You are the bliss of all.
It says that consciousness can not be described but it exists.
It is important to explore Consciousness because it is a primordial matter and you can create anything out of it.
Here is another interesting observation from Dada Sadananda:
I often speak in front of an audience. Sometimes it is hard and sometimes it is easy. And do you know when it is easy? It is easy when there is an inner feeling that I know that I will say something now, but I do not know what exactly I will say. It means that I feel the presence of this shapeless and formless substance. I know that now I will start speaking, and that, which has no shape or form, will become some shape and form. And it will take the most appropriate shape and form to the circumstances of time, place and identity for that given moment.
The same happens to poets and musicians. A musician feels the melody within himself, but it is not a melody yet, it is TUMI RUPÁTITO OPORUPA CHKHONDO - a shapeless and formless incomparable rhythm. This is Consciousness. Consciousness is spiritual, it is beyond reason. You can not describe it, you can not explain it, you can not control it. You have to surrender to it. If your mind tries to give some kind of shape and form to Consciousness, put it in a box, not allowing it to flow and manifest freely, it will simply disappear. And your light dies out, emptiness takes place. The shape and form remains, but not the content. And in order to ‘catch’ Consciousness, you need to come to it and say “I agree, I am obedient. I pacified my mind, it obeyed.” And then, Consciousness may manifest itself.
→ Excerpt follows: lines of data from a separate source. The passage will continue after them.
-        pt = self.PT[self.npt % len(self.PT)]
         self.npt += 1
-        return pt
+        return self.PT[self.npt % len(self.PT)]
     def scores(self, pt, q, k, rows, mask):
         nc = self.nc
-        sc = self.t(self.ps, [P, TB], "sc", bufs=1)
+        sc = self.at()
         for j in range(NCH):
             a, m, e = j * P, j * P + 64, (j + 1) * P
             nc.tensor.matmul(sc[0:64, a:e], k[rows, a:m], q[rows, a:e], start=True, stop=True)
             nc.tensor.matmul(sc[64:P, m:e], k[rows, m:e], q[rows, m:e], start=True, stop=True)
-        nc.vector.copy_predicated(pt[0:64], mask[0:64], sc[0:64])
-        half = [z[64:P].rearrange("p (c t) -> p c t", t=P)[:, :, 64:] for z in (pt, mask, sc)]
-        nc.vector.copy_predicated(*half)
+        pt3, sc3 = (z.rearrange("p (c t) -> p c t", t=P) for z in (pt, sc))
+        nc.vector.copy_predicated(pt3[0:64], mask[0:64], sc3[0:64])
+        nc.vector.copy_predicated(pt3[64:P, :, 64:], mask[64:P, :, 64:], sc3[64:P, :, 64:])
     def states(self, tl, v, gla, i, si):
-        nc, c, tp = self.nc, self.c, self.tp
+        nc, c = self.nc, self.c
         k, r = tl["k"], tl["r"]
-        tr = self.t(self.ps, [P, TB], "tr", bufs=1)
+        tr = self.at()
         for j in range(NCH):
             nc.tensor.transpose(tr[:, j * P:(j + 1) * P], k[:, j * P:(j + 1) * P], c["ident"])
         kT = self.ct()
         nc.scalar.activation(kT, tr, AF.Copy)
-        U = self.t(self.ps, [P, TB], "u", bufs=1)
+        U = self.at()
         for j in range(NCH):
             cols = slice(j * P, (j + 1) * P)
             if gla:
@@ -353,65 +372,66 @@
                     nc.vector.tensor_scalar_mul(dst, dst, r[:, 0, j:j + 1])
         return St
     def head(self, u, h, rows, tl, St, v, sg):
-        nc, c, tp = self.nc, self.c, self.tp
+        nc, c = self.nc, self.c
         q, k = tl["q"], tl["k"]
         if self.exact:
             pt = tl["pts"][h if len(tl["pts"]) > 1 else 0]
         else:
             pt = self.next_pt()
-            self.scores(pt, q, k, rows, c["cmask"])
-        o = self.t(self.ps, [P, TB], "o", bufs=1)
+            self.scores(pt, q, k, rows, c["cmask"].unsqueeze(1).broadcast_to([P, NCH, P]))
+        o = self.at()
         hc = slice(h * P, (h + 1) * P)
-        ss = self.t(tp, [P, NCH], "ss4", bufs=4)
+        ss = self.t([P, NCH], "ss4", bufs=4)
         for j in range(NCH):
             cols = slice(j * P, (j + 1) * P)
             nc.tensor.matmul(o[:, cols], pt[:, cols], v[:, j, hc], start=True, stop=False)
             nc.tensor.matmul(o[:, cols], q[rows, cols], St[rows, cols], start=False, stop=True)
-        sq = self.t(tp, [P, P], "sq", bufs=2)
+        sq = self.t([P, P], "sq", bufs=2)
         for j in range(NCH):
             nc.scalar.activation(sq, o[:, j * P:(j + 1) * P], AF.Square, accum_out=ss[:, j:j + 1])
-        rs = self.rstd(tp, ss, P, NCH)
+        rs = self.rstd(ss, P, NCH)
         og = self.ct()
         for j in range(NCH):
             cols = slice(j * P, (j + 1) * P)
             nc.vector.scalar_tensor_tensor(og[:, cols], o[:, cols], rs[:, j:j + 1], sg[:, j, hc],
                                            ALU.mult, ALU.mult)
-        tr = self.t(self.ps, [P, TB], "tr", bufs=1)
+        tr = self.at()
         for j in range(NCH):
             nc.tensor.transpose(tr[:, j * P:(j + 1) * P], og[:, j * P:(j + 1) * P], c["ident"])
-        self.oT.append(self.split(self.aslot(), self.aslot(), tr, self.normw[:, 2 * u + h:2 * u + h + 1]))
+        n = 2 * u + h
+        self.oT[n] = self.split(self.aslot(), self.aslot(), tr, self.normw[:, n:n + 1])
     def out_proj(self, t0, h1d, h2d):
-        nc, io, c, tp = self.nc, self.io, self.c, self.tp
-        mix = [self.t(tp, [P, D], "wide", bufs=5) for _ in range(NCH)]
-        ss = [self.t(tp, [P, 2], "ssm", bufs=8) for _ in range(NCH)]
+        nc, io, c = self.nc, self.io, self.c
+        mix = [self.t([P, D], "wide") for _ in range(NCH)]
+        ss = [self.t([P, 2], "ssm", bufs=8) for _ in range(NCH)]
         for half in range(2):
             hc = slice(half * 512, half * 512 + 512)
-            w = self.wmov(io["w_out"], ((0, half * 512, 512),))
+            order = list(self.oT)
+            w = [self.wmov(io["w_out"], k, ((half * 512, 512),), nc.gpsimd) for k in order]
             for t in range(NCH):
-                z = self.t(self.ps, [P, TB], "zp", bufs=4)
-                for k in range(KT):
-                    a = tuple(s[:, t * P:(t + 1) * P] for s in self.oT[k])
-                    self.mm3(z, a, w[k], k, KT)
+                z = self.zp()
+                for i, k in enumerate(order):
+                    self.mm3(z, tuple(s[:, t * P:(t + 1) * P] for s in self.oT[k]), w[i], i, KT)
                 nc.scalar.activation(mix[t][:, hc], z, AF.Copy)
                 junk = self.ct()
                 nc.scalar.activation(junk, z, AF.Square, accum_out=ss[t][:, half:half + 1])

But the discipline of the mind is not enough. The irony is that usually you are chasing something external and can not understand the internal self.

The search for Consciousness means that you will cast aside all the external manifestations and go within yourself, asking questions such as Who am I? What is the "I"? And what is behind that "I"? What is the nature of this "I"? What is the substance of this "I"?

The mind that looks inside becomes introverted. It reaches out to its source: what is "I", what is my origin, where is this "I", what is the real "I". In the process of this exploration, the mind begins to absorb purer forms of Consciousness.
The search for Consciousness means that you will cast aside all the external manifestations and go within yourself, asking questions such as Who am I? What is the "I"? And what is behind that "I"? What is the nature of this "I"? What is the substance of this "I"?
The Indian philosopher Prabhat Ranjan Sarkar once said:
“I am not saying that I know Higher Consciousness,
I am not saying that I do not know Higher Consciousness,
Higher Consciousness is beyond my knowledge and ignorance.”
Higher Consciousness is elusive; it is the most subtle of all the subtle forms that exist, the most fascinating, the most amazing, the newest and most divine.